__Source material__:
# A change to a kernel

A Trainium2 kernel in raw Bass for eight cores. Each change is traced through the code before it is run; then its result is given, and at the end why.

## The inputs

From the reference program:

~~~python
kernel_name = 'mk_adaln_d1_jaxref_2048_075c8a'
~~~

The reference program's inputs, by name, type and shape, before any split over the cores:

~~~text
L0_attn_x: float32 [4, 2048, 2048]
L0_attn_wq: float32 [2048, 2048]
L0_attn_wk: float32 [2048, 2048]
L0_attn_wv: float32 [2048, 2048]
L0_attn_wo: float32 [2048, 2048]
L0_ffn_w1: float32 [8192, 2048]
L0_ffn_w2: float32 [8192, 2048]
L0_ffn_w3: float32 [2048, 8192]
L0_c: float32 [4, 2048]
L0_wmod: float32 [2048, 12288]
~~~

...

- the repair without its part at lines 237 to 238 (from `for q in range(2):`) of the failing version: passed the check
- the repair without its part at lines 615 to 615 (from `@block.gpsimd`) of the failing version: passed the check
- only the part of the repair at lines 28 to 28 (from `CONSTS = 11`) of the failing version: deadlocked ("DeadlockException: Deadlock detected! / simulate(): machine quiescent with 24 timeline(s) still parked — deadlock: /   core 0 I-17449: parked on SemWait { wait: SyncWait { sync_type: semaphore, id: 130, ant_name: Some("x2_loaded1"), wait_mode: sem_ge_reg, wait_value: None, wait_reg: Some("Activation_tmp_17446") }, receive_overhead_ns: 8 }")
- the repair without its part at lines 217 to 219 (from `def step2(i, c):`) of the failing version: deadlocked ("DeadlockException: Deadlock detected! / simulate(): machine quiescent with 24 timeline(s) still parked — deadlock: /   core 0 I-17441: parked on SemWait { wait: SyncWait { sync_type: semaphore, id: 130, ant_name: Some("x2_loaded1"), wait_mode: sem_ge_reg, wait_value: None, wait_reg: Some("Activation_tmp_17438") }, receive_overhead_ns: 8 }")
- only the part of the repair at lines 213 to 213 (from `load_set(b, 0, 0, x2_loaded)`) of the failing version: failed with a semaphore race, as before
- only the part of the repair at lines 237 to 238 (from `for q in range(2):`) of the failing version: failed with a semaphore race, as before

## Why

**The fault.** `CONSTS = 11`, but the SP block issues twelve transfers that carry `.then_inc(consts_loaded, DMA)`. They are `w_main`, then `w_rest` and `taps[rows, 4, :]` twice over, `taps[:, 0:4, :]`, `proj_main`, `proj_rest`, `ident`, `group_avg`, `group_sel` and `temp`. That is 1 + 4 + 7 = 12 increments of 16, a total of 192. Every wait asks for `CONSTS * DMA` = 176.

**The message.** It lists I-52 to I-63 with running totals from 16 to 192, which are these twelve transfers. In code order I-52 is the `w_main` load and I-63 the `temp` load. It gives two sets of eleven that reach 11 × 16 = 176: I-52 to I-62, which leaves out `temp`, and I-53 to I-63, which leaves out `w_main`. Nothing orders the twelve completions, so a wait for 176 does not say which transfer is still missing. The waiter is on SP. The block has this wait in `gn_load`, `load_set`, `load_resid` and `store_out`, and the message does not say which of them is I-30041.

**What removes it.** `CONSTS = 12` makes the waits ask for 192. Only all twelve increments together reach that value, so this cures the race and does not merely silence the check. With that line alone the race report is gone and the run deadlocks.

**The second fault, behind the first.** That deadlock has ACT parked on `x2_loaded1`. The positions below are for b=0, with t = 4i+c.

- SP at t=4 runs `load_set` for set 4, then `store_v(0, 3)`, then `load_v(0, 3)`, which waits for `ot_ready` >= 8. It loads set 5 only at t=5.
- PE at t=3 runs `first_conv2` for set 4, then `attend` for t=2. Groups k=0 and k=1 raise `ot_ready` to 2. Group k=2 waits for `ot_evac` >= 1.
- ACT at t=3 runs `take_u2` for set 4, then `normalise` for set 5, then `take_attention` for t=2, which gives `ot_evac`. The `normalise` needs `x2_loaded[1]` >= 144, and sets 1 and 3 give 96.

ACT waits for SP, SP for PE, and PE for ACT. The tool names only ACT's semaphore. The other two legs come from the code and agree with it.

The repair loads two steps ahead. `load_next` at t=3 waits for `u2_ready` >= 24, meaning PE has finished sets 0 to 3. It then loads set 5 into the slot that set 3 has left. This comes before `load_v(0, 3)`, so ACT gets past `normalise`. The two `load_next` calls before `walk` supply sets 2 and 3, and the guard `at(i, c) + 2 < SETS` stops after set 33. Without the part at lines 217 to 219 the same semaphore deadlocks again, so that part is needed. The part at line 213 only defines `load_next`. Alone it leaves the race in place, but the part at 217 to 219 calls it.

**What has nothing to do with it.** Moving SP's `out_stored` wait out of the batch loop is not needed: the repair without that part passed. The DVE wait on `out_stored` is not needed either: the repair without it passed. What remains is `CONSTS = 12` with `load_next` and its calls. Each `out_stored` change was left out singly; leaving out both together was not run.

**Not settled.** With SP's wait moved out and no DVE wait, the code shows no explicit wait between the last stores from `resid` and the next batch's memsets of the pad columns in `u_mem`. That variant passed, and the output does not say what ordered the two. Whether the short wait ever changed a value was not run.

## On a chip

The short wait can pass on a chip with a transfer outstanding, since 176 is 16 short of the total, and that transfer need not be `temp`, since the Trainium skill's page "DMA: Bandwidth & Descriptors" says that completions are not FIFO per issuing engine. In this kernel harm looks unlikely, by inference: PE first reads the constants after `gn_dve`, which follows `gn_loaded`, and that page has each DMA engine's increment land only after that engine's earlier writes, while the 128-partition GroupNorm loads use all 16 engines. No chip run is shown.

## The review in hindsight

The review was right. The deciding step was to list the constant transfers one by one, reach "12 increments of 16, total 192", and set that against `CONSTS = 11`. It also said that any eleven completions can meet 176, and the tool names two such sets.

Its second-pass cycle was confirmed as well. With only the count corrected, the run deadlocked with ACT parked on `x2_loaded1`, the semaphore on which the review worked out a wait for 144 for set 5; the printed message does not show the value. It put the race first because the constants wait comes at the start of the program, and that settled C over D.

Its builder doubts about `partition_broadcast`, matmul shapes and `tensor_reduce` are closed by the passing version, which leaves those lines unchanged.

__The problem__: Scan the material above for the string "reference". Copy each line that holds it.

__Answer to the problem__:
From the reference program:
The reference program's inputs, by name, type and shape, before any split over the cores:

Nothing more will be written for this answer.